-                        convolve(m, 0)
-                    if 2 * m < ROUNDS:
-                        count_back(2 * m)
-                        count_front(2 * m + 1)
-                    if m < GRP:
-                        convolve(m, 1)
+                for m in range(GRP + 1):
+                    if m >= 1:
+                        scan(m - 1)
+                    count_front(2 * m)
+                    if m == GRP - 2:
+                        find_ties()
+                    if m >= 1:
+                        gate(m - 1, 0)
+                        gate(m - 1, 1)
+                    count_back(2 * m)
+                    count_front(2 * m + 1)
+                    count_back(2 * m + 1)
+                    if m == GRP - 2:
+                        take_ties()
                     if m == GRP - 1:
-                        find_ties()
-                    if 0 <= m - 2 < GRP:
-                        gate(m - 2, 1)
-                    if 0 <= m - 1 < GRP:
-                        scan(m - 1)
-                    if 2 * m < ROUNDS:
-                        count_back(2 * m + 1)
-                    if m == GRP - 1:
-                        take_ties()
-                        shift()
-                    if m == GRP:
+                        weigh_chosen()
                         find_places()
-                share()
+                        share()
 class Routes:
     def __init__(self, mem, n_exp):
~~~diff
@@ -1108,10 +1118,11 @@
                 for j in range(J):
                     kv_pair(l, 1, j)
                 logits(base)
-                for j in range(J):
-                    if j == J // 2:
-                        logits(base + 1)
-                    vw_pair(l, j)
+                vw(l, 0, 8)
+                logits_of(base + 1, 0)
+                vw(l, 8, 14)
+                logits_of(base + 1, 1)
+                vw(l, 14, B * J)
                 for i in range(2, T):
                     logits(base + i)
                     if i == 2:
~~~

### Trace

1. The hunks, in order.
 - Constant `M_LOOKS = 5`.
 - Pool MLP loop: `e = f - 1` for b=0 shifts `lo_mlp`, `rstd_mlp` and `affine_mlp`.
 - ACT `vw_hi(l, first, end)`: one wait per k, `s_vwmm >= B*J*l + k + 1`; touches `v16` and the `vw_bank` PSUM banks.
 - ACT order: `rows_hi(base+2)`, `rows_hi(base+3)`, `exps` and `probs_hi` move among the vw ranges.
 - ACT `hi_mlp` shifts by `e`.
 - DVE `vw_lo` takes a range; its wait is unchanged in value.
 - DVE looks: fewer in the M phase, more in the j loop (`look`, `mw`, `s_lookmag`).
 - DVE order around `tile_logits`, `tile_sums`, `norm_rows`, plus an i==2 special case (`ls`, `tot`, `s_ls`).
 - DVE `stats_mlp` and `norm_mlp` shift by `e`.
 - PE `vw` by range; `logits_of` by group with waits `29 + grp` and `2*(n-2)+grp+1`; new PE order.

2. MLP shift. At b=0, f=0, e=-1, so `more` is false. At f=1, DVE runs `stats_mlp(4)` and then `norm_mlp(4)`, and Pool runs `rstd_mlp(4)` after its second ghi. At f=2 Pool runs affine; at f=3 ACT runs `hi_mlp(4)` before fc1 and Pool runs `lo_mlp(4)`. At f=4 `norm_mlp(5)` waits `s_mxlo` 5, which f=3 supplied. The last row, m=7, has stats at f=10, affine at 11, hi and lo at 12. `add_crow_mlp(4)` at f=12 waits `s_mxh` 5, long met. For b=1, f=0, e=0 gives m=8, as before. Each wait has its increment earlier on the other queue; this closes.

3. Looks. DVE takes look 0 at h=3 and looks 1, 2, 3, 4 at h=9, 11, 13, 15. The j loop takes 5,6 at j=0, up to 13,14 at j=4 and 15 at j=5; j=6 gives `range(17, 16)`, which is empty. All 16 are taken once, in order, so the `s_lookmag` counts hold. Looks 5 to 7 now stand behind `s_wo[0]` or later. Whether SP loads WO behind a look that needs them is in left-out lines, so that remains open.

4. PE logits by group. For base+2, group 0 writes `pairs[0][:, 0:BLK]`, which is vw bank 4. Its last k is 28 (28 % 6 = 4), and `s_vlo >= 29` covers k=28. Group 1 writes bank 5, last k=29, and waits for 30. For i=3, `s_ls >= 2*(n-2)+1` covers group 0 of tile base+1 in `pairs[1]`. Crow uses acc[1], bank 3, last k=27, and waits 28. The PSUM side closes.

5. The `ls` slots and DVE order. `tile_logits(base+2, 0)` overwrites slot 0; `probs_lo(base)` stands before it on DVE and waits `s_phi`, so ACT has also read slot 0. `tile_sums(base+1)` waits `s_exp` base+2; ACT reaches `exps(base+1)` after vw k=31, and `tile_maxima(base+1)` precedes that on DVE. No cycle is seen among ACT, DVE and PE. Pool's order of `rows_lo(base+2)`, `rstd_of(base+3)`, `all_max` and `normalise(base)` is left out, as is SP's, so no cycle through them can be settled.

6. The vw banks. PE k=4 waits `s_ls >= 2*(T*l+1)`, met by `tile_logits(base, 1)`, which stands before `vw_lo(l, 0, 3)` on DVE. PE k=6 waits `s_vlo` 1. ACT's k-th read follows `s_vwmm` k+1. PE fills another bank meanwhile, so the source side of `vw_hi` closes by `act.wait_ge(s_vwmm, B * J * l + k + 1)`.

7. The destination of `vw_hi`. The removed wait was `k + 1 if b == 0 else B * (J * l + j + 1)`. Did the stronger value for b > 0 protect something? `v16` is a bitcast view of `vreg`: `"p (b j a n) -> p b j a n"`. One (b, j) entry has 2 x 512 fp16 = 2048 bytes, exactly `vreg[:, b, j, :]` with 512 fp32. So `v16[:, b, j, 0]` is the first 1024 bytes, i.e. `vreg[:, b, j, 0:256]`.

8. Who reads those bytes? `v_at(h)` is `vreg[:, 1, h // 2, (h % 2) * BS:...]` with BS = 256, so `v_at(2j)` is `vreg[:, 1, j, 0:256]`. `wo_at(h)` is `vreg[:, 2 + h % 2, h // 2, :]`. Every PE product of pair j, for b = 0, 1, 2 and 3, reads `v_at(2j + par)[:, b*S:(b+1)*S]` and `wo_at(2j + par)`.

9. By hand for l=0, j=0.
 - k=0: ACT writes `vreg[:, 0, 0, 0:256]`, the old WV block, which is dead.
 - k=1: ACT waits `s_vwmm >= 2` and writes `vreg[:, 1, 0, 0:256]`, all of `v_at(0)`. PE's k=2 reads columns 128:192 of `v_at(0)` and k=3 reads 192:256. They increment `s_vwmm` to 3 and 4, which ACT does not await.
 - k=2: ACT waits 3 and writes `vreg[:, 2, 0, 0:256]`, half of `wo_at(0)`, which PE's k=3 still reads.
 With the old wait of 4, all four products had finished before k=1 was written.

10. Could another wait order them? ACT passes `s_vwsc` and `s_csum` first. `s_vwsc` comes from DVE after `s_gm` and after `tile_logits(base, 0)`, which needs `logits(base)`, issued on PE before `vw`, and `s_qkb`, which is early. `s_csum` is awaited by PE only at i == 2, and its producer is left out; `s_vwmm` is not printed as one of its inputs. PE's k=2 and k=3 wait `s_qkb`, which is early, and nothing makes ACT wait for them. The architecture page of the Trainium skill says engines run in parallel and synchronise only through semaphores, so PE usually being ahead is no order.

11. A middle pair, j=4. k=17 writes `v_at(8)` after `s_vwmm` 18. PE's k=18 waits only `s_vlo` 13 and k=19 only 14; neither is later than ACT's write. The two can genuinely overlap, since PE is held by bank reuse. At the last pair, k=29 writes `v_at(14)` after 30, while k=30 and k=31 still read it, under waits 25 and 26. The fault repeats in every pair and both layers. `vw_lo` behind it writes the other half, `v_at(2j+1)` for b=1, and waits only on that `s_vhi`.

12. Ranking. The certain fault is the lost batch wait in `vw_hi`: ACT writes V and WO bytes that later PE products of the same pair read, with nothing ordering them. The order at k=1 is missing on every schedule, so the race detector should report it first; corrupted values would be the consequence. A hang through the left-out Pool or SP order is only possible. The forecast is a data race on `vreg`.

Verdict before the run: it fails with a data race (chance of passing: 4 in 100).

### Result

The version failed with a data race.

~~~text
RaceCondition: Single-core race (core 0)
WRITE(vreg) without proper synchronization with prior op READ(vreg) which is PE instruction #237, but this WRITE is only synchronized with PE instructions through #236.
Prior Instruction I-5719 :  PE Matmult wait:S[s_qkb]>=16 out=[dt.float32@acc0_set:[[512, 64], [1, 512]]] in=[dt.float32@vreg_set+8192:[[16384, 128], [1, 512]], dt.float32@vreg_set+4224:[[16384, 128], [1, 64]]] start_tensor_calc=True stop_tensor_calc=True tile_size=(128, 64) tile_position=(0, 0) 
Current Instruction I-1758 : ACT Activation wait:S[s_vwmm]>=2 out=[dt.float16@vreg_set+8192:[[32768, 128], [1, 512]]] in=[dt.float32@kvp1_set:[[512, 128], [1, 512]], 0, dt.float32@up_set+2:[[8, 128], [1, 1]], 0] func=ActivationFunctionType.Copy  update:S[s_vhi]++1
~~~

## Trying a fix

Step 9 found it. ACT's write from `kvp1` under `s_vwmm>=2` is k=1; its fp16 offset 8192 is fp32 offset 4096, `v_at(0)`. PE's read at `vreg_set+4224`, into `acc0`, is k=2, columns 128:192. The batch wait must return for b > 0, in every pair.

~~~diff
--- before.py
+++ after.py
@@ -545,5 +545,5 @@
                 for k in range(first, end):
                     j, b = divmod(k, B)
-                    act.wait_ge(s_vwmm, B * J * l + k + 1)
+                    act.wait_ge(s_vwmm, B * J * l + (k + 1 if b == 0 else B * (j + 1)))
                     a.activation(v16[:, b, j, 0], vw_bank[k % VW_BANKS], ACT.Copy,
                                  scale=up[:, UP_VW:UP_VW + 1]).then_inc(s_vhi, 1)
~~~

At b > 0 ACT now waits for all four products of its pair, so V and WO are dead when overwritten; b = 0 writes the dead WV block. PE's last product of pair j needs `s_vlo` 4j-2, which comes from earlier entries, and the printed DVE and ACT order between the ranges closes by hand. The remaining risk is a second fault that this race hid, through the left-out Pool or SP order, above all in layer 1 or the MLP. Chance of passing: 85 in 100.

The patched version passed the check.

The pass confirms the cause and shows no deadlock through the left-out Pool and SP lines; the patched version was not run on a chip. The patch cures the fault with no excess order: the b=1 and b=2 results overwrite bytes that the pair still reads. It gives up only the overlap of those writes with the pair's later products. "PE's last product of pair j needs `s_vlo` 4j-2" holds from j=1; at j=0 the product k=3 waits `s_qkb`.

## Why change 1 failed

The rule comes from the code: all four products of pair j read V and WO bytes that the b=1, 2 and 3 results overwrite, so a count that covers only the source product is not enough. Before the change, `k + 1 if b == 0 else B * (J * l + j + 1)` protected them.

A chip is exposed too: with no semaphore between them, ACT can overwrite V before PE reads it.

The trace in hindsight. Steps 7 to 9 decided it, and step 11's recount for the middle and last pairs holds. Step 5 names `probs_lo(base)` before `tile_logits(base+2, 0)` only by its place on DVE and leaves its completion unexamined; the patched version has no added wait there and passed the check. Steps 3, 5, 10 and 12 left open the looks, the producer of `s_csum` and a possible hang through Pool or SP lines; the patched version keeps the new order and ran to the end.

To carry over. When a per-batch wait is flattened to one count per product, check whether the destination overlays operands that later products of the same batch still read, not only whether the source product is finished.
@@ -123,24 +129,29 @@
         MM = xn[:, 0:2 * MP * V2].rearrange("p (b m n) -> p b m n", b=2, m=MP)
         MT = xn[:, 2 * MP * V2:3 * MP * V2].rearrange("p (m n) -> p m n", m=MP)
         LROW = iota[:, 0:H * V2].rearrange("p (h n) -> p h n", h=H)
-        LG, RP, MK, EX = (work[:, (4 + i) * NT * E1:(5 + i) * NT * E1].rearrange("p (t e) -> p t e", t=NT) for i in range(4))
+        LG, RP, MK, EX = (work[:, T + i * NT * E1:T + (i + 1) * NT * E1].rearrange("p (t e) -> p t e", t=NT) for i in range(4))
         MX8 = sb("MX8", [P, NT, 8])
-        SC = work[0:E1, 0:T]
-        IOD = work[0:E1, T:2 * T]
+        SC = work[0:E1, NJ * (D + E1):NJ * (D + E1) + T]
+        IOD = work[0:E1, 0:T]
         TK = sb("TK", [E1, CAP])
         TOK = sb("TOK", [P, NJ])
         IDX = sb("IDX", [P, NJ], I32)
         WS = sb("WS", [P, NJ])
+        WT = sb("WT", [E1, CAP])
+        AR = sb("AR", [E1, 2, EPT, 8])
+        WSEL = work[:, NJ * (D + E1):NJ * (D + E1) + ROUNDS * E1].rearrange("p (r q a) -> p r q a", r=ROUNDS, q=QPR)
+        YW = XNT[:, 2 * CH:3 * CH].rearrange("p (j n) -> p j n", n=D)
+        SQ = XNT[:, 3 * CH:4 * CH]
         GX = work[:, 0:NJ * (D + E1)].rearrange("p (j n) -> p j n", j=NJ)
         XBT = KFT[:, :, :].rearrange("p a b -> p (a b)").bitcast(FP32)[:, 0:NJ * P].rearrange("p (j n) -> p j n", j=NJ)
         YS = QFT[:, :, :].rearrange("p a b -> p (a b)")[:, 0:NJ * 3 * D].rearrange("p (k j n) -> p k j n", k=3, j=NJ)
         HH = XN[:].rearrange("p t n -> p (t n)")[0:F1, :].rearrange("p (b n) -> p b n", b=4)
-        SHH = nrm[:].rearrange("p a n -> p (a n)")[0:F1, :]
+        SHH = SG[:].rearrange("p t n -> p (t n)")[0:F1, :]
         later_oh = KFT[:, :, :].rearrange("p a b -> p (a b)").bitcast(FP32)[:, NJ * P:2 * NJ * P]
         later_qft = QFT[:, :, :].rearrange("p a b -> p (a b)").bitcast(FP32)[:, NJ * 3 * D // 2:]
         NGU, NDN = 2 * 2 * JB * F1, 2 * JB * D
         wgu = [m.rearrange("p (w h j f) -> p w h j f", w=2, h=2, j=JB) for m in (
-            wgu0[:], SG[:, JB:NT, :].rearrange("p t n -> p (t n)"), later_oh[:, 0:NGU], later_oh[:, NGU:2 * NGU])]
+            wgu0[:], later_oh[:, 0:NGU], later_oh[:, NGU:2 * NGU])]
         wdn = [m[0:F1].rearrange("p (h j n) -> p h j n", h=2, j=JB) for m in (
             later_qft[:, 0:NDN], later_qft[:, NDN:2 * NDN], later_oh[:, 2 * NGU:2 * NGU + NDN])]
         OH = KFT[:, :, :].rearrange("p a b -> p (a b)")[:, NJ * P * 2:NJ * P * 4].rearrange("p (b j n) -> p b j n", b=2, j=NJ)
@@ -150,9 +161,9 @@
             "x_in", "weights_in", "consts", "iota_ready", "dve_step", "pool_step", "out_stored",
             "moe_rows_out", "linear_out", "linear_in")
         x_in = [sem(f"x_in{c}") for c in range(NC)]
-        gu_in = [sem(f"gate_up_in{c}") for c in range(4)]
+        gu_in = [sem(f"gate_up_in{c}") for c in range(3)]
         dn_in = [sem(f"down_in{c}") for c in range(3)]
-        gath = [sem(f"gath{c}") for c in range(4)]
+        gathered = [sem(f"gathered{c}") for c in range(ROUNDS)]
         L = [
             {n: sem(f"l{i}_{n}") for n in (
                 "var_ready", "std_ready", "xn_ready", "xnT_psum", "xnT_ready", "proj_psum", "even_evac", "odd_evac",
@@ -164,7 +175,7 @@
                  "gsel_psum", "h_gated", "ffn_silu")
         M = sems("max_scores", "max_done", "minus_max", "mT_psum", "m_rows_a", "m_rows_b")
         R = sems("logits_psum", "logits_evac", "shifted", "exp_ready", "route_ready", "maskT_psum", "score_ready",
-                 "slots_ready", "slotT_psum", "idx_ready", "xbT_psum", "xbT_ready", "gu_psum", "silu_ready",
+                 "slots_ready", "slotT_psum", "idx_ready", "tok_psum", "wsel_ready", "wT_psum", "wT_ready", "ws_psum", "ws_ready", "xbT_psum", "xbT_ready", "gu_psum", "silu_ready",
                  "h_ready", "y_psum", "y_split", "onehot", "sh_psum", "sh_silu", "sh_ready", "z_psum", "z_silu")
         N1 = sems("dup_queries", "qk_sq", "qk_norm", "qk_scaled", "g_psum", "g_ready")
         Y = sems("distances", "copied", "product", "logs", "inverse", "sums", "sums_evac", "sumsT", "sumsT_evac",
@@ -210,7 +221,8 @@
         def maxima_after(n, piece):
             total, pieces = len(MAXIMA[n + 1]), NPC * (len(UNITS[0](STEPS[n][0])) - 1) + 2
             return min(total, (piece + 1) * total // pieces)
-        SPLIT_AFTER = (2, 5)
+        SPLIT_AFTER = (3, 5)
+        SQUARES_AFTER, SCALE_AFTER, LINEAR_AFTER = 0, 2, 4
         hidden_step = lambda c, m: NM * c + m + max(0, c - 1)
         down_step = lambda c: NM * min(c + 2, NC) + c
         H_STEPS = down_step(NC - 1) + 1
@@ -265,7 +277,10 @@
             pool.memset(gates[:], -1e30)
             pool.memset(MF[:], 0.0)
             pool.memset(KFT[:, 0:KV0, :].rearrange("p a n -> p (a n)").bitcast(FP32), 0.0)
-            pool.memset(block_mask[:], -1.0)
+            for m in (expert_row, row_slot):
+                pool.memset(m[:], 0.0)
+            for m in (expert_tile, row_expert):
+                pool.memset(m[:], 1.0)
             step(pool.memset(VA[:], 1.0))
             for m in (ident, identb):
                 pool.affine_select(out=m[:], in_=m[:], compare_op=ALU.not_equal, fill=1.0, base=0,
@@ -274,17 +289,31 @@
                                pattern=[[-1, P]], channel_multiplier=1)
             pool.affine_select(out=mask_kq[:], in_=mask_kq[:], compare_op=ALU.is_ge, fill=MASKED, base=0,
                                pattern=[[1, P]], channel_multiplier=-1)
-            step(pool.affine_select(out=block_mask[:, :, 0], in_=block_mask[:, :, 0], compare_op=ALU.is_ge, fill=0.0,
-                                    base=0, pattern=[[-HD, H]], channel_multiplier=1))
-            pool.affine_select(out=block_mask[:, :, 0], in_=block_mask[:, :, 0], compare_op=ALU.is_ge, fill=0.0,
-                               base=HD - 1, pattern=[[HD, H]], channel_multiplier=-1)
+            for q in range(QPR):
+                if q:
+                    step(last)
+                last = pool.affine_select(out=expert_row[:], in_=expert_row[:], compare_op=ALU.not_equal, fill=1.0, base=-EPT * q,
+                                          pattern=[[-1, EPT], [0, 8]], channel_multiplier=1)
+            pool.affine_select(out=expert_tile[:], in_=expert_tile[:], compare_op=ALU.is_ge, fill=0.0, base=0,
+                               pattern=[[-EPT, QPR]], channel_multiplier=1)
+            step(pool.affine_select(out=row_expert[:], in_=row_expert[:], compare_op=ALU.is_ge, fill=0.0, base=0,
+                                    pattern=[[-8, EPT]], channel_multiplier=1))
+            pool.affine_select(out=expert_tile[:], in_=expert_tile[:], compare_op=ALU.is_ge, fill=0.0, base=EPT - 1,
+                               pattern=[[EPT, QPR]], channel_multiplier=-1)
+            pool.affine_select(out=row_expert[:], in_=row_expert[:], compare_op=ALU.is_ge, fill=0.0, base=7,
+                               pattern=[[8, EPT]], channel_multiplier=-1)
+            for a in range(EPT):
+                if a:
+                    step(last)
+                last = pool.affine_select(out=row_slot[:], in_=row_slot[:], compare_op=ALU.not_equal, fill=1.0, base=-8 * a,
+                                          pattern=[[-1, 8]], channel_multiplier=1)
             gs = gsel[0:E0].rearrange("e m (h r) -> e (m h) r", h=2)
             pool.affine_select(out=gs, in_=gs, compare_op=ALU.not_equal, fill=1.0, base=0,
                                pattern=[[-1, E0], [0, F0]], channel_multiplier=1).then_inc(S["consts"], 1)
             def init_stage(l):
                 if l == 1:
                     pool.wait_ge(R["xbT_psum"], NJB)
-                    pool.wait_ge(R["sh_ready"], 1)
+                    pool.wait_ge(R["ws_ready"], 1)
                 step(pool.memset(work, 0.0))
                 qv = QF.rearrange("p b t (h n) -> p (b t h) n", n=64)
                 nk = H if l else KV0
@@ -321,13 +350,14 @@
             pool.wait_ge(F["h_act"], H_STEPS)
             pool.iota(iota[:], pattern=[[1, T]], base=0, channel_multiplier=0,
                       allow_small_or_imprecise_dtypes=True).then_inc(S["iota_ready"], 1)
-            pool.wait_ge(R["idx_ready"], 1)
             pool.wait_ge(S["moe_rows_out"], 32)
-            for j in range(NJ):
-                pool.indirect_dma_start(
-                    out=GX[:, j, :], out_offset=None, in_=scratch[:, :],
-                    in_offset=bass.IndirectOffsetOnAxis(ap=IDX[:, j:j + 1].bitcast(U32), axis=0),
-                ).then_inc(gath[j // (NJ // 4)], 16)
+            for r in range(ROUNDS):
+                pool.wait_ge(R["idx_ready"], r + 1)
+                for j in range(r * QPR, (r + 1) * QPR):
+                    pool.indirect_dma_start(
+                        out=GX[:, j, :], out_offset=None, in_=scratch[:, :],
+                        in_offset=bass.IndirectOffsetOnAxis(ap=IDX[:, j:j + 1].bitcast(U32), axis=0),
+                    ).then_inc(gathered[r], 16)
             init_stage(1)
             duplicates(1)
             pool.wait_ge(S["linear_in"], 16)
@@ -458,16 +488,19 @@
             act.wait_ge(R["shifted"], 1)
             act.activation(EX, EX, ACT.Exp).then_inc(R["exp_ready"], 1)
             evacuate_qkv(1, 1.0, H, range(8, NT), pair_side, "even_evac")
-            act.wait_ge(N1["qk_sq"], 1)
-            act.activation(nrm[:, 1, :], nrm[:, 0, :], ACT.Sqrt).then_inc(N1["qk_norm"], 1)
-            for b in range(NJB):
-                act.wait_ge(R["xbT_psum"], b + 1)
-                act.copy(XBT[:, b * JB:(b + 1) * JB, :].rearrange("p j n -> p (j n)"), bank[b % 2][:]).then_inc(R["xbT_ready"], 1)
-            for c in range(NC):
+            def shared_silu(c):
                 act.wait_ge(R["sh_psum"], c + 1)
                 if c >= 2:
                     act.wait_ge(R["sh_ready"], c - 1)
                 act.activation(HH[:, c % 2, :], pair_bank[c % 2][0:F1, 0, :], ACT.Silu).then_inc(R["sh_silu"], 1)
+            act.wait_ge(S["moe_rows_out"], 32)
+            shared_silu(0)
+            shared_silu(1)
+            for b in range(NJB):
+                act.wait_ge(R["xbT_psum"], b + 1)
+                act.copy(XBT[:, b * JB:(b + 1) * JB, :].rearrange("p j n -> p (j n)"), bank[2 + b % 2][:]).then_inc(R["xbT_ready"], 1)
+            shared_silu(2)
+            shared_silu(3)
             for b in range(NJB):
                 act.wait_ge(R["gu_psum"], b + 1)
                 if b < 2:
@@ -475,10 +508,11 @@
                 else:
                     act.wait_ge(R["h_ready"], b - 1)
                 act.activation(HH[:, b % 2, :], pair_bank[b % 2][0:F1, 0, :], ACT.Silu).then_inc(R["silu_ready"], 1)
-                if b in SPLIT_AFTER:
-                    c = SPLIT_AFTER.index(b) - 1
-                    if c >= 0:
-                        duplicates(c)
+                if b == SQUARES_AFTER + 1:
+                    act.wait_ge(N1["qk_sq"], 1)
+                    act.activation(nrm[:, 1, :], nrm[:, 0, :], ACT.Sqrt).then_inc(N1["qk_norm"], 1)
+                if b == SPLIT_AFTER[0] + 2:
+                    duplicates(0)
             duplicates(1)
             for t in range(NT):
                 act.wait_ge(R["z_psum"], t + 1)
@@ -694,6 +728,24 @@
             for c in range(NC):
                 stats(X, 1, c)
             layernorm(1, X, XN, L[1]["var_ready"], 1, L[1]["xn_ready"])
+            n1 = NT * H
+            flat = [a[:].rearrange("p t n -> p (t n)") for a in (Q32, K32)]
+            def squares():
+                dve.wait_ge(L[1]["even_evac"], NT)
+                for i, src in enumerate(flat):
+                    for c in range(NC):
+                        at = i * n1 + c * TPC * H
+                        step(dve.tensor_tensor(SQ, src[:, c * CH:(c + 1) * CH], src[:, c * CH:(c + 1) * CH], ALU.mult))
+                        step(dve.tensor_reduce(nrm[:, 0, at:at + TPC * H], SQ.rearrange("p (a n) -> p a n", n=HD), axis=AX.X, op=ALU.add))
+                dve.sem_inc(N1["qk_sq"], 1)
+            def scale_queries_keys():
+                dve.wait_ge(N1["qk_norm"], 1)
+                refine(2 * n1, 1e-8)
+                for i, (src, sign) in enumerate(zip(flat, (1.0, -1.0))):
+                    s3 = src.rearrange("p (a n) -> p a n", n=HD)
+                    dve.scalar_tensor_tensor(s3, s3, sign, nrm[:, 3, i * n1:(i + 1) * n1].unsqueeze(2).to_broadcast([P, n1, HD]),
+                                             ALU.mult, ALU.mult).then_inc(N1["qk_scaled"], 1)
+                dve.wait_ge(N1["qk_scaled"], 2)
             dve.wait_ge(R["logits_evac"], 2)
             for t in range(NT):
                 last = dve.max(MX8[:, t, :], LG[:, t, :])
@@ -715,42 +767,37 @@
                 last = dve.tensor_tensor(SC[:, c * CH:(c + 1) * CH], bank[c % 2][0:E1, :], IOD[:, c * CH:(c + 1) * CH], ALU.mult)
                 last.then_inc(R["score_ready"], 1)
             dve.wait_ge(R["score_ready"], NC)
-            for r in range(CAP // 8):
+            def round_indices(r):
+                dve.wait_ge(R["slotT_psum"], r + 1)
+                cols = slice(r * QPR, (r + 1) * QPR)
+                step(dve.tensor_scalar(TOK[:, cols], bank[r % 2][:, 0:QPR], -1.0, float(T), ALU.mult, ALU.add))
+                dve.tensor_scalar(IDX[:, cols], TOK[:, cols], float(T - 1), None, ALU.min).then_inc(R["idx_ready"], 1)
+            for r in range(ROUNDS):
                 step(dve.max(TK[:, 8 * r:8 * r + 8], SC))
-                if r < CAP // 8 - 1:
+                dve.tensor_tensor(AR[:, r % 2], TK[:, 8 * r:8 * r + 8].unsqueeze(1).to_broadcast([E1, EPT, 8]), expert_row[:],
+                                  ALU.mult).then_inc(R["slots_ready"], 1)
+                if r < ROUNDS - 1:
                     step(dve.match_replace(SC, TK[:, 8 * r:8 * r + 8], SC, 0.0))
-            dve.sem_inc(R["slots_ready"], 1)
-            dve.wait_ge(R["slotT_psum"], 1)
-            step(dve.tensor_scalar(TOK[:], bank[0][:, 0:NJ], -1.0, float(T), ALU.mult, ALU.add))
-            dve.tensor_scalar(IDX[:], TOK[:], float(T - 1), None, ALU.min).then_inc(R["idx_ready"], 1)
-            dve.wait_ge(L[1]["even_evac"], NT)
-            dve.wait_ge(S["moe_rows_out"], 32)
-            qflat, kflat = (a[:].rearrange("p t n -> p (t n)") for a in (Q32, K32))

What you have to do
Above are the entries. Copy exactly the part that opens with the line containing "4. PE logits" and closes with the line containing "- k=0: ACT writes", and no more.

Result below
4. PE logits by group. For base+2, group 0 writes `pairs[0][:, 0:BLK]`, which is vw bank 4. Its last k is 28 (28 % 6 = 4), and `s_vlo >= 29` covers k=28. Group 1 writes bank 5, last k=29, and waits for 30. For i=3, `s_ls >= 2*(n-2)+1` covers group 0 of tile base+1 in `pairs[1]`. Crow uses acc[1], bank 3, last k=27, and waits 28. The PSUM side closes.

5. The `ls` slots and DVE order. `tile_logits(base+2, 0)` overwrites slot 0; `probs_lo(base)` stands before it on DVE and waits `s_phi`, so ACT has also read slot 0. `tile_sums(base+1)` waits `s_exp` base+2; ACT reaches `exps(base+1)` after vw k=31, and `tile_maxima(base+1)` precedes that on DVE. No cycle is seen among ACT, DVE and PE. Pool's order of `rows_lo(base+2)`, `rstd_of(base+3)`, `all_max` and `normalise(base)` is left out, as is SP's, so no cycle through them can be settled.

6. The vw banks. PE k=4 waits `s_ls >= 2*(T*l+1)`, met by `tile_logits(base, 1)`, which stands before `vw_lo(l, 0, 3)` on DVE. PE k=6 waits `s_vlo` 1. ACT's k-th read follows `s_vwmm` k+1. PE fills another bank meanwhile, so the source side of `vw_hi` closes by `act.wait_ge(s_vwmm, B * J * l + k + 1)`.

7. The destination of `vw_hi`. The removed wait was `k + 1 if b == 0 else B * (J * l + j + 1)`. Did the stronger value for b > 0 protect something? `v16` is a bitcast view of `vreg`: `"p (b j a n) -> p b j a n"`. One (b, j) entry has 2 x 512 fp16 = 2048 bytes, exactly `vreg[:, b, j, :]` with 512 fp32. So `v16[:, b, j, 0]` is the first 1024 bytes, i.e. `vreg[:, b, j, 0:256]`.

8. Who reads those bytes? `v_at(h)` is `vreg[:, 1, h // 2, (h % 2) * BS:...]` with BS = 256, so `v_at(2j)` is `vreg[:, 1, j, 0:256]`. `wo_at(h)` is `vreg[:, 2 + h % 2, h // 2, :]`. Every PE product of pair j, for b = 0, 1, 2 and 3, reads `v_at(2j + par)[:, b*S:(b+1)*S]` and `wo_at(2j + par)`.

9. By hand for l=0, j=0.
 - k=0: ACT writes `vreg[:, 0, 0, 0:256]`, the old WV block, which is dead.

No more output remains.